Dangers of Significance Testing
• Significance test provides an arbitrary but
accepted way to compare the relative
strength of associations between exposure
and observed effect across studies, and
helps make objective “decision rules”
• But they are often misinterpreted and
misused in ways that prevent us applying
critical judgment to make maximum use of
information from studies
Dangers, continued
• A common misinterpretation of a p-value less than
.05 = “That we can be 95% certain that the
observed difference between groups, or the
observed effect, is real and could not have
happened by chance”
• A p-value less than .05 allows us to say that there
is strong evidence against there being no true
effect (aka “for rejecting the null hypothesis), but
it does NOT prove that the alternative is true – that
the observed effect is true and real.
More dangers
• Statistical significance does not necessarily
= clinical or “real world” significance.

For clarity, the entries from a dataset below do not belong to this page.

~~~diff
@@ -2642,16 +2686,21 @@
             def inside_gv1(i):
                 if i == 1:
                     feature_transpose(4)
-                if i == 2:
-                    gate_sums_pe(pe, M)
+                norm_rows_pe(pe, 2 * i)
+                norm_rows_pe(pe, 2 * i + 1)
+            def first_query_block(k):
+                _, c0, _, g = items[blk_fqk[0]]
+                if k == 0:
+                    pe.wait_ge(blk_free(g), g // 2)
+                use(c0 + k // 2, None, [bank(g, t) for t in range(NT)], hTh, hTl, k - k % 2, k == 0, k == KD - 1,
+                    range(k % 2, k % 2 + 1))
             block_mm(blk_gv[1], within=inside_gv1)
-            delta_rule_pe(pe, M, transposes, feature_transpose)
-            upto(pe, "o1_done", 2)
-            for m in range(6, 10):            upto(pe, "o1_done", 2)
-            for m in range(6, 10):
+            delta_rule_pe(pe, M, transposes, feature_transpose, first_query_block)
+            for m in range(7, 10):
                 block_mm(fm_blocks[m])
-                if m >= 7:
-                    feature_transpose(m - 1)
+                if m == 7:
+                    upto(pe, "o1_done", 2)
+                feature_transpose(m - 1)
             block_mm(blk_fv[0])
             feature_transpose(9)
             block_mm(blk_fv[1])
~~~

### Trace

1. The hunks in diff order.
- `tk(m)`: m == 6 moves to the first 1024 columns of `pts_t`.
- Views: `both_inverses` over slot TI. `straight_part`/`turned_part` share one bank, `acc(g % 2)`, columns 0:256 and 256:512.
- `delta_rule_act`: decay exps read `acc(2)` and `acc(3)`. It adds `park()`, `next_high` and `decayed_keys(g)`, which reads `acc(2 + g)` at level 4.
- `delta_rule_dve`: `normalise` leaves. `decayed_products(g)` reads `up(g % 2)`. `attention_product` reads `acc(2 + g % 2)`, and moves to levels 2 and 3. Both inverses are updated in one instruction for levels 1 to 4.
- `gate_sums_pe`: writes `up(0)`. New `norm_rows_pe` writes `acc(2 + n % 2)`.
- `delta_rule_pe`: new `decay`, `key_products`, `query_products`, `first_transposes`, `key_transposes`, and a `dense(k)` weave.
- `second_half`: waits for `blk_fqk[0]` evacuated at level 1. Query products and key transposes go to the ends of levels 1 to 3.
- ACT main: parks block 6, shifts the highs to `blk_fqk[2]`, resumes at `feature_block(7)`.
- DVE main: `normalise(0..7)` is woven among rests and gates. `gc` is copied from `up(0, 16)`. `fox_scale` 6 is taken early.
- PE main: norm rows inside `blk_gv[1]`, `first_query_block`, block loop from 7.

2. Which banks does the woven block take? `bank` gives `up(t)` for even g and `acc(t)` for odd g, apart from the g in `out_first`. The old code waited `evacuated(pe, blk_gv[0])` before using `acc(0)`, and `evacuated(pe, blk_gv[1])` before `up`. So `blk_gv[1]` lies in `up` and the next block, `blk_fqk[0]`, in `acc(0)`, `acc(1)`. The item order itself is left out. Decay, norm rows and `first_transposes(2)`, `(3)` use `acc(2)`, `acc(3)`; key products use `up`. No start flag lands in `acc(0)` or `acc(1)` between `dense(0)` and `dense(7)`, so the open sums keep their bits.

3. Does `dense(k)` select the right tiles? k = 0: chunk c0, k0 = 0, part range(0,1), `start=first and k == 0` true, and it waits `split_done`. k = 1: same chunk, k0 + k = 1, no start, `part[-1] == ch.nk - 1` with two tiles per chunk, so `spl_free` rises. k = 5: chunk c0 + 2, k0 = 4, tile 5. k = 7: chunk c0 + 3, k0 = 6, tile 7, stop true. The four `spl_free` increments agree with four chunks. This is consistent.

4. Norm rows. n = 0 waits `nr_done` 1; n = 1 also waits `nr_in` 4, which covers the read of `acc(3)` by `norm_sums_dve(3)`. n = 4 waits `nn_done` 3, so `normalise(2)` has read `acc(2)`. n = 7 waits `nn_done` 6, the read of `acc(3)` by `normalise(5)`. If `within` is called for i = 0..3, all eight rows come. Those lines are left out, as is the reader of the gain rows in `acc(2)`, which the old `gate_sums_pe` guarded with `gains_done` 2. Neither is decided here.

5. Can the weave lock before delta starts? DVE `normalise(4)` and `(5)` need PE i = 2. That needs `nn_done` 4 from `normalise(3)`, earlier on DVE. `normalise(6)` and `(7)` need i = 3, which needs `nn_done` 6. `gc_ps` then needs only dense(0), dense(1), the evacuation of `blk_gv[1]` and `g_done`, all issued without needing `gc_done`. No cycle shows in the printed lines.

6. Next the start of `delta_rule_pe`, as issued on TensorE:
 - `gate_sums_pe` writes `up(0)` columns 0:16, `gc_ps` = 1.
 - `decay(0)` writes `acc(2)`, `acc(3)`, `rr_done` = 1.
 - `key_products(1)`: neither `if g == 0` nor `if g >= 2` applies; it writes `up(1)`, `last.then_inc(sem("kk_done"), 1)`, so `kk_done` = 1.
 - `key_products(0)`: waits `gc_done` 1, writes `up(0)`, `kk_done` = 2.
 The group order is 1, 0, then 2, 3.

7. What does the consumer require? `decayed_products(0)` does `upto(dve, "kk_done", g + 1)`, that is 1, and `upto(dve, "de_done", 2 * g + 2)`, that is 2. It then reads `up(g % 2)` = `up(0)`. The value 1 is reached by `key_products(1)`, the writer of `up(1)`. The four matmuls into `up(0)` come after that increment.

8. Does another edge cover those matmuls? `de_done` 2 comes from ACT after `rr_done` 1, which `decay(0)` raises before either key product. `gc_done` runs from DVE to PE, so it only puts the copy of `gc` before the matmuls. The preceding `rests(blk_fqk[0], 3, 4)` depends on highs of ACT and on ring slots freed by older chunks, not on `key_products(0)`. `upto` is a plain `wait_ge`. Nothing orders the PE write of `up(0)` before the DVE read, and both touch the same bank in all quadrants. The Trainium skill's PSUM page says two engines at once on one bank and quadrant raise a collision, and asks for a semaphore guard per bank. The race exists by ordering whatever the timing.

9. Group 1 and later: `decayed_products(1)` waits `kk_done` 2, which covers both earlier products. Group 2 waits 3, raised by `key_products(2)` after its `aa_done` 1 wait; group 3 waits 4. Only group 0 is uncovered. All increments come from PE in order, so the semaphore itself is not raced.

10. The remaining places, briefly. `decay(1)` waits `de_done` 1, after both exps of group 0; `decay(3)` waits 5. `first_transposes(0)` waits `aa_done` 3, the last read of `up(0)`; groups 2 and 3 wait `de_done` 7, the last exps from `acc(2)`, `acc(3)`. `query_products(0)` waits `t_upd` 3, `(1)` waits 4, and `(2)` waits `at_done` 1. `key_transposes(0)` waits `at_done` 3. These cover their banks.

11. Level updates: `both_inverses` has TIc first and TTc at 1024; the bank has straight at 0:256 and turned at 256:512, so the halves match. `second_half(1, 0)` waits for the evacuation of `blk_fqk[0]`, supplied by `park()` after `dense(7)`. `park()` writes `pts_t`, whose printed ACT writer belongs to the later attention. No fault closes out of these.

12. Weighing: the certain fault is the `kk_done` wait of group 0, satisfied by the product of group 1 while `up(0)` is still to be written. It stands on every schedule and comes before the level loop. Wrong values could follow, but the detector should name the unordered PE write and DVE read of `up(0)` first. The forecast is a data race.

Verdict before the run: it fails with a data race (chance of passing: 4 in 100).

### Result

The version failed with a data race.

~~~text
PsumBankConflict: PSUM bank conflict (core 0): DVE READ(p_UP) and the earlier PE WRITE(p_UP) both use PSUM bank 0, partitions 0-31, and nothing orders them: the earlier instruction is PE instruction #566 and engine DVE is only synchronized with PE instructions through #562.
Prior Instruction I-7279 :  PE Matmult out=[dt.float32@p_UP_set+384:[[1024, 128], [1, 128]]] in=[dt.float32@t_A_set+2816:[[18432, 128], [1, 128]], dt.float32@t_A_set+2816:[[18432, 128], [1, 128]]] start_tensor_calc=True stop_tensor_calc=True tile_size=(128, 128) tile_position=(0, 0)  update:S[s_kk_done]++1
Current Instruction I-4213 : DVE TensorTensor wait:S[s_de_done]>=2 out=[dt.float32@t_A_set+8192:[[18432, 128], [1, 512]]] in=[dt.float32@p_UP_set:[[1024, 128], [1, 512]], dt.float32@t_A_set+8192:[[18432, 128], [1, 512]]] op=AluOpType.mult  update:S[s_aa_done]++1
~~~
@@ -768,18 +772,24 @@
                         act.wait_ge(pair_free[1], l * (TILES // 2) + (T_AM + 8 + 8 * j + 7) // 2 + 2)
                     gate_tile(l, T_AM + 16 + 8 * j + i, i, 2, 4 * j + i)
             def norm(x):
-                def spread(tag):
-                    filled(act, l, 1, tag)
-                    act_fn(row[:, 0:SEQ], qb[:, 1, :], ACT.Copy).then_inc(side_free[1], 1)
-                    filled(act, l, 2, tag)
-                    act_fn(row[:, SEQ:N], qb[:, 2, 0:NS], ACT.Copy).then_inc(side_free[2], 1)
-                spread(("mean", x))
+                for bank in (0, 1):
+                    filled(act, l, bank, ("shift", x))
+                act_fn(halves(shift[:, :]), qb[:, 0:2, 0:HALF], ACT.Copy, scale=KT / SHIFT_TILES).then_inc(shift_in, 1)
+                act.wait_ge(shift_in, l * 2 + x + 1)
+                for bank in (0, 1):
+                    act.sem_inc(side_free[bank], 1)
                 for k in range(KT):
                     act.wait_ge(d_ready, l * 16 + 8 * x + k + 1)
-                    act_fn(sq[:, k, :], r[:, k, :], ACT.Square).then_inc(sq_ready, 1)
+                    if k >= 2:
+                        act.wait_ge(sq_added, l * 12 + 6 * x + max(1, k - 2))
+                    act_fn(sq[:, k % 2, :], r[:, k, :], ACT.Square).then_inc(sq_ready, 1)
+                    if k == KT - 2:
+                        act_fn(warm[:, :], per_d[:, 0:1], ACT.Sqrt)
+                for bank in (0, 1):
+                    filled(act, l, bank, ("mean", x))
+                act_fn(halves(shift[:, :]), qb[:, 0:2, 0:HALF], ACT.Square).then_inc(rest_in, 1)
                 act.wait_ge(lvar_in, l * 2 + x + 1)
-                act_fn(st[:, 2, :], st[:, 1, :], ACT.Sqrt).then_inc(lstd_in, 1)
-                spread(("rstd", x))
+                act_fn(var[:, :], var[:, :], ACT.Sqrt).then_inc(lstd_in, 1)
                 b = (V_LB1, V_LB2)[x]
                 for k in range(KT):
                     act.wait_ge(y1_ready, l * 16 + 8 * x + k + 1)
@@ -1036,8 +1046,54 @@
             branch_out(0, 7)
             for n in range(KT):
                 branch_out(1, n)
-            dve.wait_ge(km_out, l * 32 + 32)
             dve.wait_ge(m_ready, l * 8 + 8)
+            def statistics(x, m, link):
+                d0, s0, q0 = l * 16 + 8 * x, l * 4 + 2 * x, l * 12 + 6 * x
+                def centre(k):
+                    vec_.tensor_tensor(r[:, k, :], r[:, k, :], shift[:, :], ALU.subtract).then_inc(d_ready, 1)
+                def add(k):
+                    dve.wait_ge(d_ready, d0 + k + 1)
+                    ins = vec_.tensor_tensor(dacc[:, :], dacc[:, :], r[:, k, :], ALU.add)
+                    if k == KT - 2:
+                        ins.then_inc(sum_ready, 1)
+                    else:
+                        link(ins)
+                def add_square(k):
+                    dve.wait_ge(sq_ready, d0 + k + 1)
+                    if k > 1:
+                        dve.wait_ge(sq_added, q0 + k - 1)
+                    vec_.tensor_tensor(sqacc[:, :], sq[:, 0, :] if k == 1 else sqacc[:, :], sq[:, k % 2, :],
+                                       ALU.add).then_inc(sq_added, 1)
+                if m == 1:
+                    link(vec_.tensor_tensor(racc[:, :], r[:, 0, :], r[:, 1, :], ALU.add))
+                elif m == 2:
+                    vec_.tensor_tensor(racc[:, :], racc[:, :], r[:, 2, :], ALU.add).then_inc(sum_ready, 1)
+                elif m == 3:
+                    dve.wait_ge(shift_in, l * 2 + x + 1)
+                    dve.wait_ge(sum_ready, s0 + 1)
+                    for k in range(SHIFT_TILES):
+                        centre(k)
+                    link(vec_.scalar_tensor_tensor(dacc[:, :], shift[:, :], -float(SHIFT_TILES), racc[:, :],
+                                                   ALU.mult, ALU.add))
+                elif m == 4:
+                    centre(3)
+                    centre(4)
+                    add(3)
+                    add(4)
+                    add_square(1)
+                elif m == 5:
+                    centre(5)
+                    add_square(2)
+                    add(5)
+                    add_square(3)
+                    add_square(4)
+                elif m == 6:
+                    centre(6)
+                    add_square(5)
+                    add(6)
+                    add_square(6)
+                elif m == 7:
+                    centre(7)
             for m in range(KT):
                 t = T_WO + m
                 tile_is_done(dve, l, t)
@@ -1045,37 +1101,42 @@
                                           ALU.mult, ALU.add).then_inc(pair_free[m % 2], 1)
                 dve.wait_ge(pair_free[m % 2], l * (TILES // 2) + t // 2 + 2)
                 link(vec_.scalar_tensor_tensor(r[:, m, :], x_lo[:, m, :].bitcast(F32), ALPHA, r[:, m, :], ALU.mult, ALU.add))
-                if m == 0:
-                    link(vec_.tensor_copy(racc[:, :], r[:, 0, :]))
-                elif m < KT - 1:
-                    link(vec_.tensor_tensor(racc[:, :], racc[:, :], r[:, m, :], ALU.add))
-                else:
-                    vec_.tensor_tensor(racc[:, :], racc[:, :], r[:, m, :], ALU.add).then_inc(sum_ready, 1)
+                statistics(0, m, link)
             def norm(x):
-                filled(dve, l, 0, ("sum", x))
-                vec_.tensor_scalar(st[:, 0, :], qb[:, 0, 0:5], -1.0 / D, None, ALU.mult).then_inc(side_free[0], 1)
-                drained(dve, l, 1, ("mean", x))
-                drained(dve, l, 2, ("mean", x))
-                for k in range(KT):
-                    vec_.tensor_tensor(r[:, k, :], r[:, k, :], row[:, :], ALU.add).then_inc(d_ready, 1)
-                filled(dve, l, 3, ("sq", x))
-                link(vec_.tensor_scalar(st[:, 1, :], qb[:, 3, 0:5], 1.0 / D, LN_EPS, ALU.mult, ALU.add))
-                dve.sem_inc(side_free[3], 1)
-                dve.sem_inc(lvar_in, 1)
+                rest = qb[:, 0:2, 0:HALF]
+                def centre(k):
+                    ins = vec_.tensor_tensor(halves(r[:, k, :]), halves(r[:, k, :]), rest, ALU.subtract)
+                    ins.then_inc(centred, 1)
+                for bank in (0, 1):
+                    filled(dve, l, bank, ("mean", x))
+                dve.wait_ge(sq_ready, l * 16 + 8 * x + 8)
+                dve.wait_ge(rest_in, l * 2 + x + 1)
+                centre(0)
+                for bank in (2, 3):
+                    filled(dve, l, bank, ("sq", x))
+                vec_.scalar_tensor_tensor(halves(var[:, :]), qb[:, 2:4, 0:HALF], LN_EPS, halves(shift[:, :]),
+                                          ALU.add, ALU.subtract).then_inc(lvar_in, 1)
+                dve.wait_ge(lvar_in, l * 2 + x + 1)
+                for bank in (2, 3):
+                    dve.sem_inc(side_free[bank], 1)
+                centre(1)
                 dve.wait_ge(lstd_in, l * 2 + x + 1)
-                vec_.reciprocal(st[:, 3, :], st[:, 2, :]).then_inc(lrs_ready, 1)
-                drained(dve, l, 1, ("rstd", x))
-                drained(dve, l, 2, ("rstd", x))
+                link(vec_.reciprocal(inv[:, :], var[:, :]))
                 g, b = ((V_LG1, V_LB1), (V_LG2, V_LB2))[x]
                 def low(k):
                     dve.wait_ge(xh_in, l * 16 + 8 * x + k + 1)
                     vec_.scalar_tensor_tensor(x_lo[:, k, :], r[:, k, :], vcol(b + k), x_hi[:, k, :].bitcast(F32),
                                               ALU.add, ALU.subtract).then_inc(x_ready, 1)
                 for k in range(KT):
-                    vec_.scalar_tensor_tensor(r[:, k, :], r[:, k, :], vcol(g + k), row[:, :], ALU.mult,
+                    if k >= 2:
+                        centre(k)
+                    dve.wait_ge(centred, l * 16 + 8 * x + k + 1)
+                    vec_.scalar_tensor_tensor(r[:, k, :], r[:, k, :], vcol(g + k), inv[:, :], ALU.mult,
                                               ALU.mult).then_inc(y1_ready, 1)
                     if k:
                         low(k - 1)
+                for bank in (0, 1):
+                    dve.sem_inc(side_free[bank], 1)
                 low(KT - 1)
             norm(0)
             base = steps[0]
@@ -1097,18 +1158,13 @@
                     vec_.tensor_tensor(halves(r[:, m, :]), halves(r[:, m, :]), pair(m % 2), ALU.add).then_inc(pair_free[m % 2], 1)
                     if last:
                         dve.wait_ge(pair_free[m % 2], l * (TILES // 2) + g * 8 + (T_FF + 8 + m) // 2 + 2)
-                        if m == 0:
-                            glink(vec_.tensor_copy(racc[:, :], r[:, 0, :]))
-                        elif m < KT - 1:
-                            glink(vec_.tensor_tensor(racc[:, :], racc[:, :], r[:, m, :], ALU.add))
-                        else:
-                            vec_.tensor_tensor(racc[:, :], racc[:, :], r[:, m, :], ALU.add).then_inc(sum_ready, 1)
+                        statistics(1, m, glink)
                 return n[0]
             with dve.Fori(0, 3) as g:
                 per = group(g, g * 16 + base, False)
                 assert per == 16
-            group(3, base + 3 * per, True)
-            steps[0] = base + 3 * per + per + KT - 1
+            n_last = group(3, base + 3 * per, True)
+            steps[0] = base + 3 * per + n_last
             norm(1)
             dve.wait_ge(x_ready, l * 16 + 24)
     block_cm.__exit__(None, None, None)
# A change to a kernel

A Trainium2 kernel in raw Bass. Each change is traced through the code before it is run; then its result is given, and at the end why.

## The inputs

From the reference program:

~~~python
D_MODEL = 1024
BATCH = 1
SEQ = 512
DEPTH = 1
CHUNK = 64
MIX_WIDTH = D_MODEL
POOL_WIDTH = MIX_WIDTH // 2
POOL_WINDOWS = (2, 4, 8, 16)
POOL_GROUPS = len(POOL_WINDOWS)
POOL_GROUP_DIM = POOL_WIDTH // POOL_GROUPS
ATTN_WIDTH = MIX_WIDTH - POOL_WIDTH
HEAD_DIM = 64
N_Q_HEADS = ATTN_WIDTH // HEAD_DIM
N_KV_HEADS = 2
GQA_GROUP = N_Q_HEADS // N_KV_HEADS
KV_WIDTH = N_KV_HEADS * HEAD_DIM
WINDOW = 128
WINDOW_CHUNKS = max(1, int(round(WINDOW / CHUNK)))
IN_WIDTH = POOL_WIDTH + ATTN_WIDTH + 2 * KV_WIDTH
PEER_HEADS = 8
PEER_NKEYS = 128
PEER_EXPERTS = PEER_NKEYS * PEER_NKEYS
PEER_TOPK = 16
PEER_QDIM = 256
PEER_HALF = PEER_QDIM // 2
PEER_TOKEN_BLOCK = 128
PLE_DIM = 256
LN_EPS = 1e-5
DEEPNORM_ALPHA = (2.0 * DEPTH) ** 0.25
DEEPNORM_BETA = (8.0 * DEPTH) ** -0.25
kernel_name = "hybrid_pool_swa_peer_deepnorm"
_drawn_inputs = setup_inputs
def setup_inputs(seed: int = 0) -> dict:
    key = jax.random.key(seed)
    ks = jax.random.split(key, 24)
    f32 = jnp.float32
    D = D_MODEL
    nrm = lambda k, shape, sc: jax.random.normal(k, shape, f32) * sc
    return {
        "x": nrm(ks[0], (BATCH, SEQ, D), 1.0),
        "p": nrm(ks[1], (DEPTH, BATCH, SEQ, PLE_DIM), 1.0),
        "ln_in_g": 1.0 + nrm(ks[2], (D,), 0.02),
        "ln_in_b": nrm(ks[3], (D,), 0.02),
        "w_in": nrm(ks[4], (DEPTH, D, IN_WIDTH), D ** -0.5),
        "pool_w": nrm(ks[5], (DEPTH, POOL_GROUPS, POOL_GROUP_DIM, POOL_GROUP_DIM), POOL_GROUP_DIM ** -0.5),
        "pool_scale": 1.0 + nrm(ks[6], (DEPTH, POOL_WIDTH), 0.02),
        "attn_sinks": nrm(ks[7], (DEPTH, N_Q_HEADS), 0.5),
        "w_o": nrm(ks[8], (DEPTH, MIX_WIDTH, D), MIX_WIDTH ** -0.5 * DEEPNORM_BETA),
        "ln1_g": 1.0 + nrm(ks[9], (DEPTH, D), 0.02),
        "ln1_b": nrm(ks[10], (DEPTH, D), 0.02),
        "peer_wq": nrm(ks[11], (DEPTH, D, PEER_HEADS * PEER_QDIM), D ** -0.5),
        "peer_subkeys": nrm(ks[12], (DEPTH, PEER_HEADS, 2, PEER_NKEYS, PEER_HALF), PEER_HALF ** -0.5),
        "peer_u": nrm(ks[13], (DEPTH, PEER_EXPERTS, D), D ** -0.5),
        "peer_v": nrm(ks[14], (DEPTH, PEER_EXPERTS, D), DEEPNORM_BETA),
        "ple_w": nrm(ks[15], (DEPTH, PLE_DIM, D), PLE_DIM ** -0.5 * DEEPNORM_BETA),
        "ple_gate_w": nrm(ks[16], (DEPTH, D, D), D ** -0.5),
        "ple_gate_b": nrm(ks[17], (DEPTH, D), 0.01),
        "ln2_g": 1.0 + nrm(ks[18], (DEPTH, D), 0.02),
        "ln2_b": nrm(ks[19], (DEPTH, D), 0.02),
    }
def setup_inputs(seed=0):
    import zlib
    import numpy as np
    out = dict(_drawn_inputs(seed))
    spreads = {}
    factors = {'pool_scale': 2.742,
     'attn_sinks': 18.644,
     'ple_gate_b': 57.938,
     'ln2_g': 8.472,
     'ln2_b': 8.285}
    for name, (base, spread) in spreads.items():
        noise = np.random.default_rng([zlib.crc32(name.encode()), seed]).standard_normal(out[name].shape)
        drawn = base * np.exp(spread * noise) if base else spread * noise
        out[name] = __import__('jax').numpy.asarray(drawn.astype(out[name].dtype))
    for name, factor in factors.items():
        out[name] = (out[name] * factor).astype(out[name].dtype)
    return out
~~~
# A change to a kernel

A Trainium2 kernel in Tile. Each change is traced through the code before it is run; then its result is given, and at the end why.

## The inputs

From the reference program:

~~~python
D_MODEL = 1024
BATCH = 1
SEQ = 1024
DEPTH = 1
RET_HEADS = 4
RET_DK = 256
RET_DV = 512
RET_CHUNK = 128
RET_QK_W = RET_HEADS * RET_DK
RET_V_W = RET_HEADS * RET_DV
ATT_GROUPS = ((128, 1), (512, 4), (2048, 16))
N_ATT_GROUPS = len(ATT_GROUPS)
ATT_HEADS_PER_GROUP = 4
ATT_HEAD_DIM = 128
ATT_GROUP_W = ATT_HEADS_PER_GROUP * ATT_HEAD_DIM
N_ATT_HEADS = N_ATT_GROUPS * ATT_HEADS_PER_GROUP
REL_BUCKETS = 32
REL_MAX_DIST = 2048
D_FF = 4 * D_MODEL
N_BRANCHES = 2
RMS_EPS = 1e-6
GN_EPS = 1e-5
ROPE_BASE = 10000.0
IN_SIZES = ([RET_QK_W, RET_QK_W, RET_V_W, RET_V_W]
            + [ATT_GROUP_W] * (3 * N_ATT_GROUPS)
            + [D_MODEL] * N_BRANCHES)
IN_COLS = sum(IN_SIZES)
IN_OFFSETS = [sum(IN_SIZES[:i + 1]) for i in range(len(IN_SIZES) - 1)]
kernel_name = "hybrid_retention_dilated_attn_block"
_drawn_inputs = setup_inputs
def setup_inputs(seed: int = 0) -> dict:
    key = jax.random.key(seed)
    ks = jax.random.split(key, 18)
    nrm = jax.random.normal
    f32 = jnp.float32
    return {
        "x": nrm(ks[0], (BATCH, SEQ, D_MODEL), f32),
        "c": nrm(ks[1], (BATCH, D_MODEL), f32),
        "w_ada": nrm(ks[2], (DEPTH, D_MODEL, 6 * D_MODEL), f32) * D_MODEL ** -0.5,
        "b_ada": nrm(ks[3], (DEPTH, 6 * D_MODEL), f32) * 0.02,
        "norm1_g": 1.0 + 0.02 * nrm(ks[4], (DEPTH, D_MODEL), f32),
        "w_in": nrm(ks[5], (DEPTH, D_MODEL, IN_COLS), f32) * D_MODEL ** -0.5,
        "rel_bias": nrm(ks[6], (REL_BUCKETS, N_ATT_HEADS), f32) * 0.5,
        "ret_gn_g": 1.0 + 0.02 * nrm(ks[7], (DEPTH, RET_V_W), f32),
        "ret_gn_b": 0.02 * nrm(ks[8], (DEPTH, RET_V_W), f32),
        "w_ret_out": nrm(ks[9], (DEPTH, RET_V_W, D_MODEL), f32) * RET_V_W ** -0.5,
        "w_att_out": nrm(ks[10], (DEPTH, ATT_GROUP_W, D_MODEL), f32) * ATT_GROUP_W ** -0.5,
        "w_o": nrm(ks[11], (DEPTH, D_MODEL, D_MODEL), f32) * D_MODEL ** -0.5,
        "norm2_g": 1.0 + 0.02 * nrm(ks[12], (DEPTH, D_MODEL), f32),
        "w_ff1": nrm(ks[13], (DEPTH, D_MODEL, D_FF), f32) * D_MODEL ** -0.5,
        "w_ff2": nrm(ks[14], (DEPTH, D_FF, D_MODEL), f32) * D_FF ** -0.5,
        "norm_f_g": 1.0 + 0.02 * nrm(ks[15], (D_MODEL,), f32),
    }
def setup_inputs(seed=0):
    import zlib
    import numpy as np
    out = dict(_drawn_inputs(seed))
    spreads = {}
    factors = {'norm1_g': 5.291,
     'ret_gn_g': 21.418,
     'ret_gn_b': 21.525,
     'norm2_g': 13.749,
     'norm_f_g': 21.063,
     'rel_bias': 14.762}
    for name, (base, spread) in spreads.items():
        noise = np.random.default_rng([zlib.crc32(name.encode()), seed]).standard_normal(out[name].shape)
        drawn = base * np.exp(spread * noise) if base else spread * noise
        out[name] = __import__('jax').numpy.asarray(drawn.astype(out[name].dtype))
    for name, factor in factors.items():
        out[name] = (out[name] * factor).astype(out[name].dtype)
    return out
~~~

Very
large sample sizes can render almost any
difference statistically significant.
• Focusing only on stat significance can us to
ignore some real effects and exaggerate
others
• Only necessary when there’s a close call !
Conclusion
• Question, question, question
• Does the basic study design make sense? Is it
asking important question in the right way? Do the
comparison groups seem equivalent? Are the
observed differences likely to be significant in the
real world? If the observed results are surprising,
can you possibly explain the discrepancy or see
what further studies are necessary?
• Replication and confirmation are usually key.